SHORT SALES: WHAT ARE THEY?

You may have heard the term “short sale” and wondered what it was. Although rarer now than they used to be, a short sale is when the lender will accept less than the full amount due on a mortgage when a property is sold. Usually, the lender will accept the short sale to avoid the time and expense of a foreclosure.

When a borrower is in default on a mortgage they not only owe the back payments but also may owe late fees, property inspection fees, attorney fees, etc. This can add up quickly to eat up all the equity the borrower had in the property. If the borrower is unable to bring the account current, the lender will then foreclose on the property. With a foreclosure, the lender can lose up to 40% of the mortgage amount because of the extra costs involved with foreclosing on a property: attorney fees, court costs, lost interest, eviction costs, property maintenance costs, and selling costs. Foreclosing on a property can also take up to two years in some states. Therefore, it is sometimes in the best interest of the lender to accept the short sale.
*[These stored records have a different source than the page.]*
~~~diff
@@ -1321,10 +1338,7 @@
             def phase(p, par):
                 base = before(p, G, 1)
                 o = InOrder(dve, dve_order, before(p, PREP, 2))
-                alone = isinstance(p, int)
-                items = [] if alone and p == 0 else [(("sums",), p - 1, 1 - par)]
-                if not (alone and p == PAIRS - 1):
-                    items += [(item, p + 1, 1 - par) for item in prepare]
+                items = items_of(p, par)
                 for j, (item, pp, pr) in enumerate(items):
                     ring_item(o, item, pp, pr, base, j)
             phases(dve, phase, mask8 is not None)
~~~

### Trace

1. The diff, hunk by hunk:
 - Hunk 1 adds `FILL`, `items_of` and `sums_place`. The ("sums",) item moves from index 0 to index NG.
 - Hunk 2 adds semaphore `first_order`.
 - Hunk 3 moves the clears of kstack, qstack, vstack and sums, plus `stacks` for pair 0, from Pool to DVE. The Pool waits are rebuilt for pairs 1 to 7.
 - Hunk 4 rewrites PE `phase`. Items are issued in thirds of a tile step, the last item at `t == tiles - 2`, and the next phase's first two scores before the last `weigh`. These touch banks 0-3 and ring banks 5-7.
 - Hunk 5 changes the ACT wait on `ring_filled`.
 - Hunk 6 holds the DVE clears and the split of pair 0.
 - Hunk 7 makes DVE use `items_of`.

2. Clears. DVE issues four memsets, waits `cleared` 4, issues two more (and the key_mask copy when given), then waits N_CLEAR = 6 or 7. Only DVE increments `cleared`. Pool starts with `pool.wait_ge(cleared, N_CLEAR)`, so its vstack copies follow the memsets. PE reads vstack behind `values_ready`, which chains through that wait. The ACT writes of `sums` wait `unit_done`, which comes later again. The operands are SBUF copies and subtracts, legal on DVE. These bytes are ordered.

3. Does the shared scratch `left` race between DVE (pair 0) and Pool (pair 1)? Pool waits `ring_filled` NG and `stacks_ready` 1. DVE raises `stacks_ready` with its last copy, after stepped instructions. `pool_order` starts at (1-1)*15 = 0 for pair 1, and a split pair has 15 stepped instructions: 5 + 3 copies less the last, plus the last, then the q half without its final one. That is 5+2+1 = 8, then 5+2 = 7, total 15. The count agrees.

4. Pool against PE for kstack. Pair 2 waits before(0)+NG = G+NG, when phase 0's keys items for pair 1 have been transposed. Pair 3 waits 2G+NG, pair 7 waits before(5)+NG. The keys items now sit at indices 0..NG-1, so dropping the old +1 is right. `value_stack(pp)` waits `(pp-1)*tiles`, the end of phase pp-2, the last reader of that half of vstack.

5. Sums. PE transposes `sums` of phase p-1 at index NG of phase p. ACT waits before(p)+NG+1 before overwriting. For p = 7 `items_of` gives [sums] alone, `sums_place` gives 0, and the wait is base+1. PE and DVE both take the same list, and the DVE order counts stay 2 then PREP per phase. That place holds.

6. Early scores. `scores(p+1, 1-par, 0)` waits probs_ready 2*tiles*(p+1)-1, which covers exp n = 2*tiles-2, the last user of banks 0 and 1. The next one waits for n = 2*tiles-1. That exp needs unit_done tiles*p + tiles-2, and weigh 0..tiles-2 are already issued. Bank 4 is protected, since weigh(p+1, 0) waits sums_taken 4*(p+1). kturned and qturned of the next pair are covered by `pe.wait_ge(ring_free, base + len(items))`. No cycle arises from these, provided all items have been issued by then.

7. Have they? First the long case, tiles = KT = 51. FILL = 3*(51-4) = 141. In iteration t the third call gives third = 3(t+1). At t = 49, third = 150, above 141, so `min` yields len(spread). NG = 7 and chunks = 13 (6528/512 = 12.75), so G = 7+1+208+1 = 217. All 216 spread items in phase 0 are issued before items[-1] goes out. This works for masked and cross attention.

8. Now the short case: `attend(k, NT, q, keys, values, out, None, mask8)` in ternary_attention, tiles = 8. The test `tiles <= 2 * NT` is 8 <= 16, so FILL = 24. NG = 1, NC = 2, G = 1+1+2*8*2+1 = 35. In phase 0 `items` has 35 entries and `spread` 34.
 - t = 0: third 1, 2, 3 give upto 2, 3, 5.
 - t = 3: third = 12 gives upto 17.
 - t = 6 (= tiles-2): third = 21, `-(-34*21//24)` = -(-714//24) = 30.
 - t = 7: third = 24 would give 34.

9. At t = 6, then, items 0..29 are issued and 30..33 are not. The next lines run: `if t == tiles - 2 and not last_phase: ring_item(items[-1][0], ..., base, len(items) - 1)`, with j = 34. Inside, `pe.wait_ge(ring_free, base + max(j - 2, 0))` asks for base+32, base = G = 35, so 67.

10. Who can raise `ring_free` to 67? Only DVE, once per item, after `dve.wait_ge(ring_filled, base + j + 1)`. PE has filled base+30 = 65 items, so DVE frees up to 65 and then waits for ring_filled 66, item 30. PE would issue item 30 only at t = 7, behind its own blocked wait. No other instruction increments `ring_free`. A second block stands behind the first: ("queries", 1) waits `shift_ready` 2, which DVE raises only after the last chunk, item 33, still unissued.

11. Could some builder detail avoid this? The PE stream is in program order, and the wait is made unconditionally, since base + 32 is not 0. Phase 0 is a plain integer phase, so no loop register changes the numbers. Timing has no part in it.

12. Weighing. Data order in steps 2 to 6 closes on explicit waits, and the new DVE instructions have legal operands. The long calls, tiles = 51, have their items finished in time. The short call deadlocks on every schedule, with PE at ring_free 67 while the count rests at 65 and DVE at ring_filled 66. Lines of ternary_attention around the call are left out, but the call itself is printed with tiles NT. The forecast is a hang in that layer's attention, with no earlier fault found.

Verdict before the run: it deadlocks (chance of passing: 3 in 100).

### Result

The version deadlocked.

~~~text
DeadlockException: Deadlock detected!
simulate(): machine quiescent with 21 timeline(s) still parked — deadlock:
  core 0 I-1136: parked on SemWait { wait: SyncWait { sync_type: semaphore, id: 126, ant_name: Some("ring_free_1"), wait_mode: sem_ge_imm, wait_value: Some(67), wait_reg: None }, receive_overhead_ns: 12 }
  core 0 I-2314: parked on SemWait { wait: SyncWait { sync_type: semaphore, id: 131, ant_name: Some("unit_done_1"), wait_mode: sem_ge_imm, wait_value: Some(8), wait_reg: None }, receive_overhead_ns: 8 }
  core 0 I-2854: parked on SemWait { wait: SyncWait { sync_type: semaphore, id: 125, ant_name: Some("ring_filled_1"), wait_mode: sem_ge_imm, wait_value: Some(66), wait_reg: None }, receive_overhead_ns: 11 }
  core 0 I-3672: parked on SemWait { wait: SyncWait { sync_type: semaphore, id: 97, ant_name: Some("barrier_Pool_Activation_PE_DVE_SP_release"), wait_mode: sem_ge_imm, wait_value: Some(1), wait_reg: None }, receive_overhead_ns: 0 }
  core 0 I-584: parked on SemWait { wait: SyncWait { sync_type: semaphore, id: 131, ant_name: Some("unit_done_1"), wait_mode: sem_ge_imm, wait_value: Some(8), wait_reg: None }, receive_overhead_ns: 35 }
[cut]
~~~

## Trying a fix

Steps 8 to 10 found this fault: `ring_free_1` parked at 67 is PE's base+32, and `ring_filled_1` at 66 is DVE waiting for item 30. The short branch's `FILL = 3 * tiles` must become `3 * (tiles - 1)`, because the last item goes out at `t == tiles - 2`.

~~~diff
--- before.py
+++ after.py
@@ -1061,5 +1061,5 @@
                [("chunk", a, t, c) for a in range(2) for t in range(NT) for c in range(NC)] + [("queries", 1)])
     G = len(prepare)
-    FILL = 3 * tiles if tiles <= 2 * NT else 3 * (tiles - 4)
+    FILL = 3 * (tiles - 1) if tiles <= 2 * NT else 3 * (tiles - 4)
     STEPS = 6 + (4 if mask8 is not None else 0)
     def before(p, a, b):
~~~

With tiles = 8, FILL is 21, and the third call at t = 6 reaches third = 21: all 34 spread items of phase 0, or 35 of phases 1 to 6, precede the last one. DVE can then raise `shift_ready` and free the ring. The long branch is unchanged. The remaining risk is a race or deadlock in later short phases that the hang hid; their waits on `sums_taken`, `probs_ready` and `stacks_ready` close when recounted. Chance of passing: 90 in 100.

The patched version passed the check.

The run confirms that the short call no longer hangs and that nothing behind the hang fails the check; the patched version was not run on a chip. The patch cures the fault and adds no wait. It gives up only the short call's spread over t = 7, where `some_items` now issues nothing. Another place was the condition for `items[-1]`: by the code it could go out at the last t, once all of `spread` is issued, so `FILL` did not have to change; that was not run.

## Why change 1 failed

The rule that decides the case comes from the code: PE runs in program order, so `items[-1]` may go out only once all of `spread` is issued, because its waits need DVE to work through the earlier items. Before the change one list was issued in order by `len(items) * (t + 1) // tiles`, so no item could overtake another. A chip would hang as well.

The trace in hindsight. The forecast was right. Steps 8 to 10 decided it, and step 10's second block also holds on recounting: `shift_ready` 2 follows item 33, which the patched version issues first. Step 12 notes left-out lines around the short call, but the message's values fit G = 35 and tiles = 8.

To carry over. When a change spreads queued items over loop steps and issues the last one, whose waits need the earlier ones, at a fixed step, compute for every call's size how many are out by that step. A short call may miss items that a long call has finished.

It also can be in the best interest of the borrower. They will not have to endure the time and stress of a foreclosure and their credit may not be as adversely affected as it would with a foreclosure. It is quicker and easier and does not subject the borrower to the embarrassment of a foreclosure.

How does it work?

The first thing the borrower should do when they can no longer afford a property is to contact the lender immediately. The last thing a lender wants to do is foreclose on the property. Lenders typically have departments that work with people who are behind on their payments to resolve the situation. If you cannot resolve the default with the lender, and you want to see if they will accept a short sale, they will direct you to their internal department that handles short sales.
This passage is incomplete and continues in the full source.